Pass two, if the core report is real. Then what Godfrey describes is a structured, rotating object roughly twenty feet by fourteen feet, hovering five feet off a public road close enough to shake the bushes, accompanied by simultaneous failure of two independent radios and a documented gap in time and position. The witness is about as good as witnesses get: a serving police constable, trained to observe and record, who sketched the thing in real time on his accident pad, who had nothing to gain and by his account lost his career, and who to this day separates the part he is sure of (the object) from the part he distrusts (the abduction). If even the conservative core stands, the Futuro house explains the shape but not the motion, the radio failure, the missing time, or the road trace, and the abduction layer, whatever its status, points to something far stranger.

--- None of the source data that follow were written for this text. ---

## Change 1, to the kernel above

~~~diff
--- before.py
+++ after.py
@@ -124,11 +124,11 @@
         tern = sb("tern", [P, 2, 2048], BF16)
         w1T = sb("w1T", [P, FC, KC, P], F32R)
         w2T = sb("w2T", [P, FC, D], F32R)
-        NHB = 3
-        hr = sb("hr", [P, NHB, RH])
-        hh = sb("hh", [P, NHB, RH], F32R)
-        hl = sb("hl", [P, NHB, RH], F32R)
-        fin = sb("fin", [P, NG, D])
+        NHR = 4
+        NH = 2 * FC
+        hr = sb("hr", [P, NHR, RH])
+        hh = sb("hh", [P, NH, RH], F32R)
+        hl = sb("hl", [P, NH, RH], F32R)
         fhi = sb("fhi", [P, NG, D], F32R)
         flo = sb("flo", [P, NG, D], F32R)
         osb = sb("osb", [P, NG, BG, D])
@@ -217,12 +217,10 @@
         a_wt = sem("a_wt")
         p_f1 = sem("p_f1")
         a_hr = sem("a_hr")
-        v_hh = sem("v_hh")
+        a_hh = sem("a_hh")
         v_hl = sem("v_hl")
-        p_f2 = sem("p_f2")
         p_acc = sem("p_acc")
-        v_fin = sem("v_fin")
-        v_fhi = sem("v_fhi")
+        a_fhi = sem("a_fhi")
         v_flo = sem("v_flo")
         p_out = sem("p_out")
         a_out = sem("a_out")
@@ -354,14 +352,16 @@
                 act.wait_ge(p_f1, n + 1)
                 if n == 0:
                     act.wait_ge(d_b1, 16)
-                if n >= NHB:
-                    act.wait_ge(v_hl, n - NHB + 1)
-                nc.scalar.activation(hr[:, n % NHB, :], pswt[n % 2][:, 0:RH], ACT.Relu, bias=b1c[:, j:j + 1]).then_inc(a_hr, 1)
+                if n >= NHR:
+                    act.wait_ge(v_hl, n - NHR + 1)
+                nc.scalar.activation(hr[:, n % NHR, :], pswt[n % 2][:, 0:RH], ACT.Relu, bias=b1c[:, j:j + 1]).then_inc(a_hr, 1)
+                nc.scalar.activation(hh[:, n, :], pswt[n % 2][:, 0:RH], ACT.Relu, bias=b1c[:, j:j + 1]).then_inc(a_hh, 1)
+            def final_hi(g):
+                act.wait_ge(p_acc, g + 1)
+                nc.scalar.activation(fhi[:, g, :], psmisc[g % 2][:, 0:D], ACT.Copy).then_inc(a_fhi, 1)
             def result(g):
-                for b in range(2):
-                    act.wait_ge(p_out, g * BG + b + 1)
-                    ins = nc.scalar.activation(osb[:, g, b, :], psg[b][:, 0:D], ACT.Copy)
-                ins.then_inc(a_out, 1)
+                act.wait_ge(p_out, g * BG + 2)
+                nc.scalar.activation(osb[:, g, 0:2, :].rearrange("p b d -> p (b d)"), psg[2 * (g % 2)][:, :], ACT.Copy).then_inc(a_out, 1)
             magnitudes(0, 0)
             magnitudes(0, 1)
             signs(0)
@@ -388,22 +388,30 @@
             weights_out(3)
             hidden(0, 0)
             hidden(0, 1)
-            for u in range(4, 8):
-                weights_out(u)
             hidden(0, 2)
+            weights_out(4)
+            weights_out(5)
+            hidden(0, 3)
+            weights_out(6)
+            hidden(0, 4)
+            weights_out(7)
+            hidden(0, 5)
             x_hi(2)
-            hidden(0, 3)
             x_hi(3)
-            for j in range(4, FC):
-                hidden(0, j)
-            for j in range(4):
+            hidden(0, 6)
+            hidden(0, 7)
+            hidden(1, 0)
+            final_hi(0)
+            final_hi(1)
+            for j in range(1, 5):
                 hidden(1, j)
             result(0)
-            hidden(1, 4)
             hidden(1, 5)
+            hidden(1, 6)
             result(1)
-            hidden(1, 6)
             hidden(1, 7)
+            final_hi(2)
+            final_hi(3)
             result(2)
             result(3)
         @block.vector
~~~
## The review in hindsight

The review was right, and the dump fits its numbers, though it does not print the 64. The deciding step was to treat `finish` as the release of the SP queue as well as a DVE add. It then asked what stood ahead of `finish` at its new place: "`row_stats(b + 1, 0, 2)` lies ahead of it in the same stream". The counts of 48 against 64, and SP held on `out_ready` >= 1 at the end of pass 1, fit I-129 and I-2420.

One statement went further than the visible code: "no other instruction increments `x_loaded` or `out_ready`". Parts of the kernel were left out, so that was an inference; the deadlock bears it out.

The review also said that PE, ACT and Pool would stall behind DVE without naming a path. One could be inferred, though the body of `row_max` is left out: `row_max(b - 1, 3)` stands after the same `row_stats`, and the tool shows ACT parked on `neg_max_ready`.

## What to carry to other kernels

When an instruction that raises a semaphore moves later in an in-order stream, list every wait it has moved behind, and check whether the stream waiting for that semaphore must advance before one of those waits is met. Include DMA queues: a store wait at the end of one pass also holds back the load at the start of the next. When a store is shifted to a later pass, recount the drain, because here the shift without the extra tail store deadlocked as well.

Weighing the two: the sceptical case is unusually good, named investigators with a concrete local mechanism and a real walk-back of the corroboration, and it is the reason this is filed as disputed rather than unexplained. But it is a hypothesis about how the image could have formed, not an identification of an object actually present on Burnley Road that night, and it gains no help from a confession, recovered props, or a demonstrated hoax, none of which exist here. Against it stands a credible, self-critical, single witness whose central claim has never bent. That balance, a strong but non-settling counter-explanation against a sober uncorroborated witness, is exactly the Barely Disputed tier: the case largely stands on Godfrey's testimony while a serious ordinary reading remains live.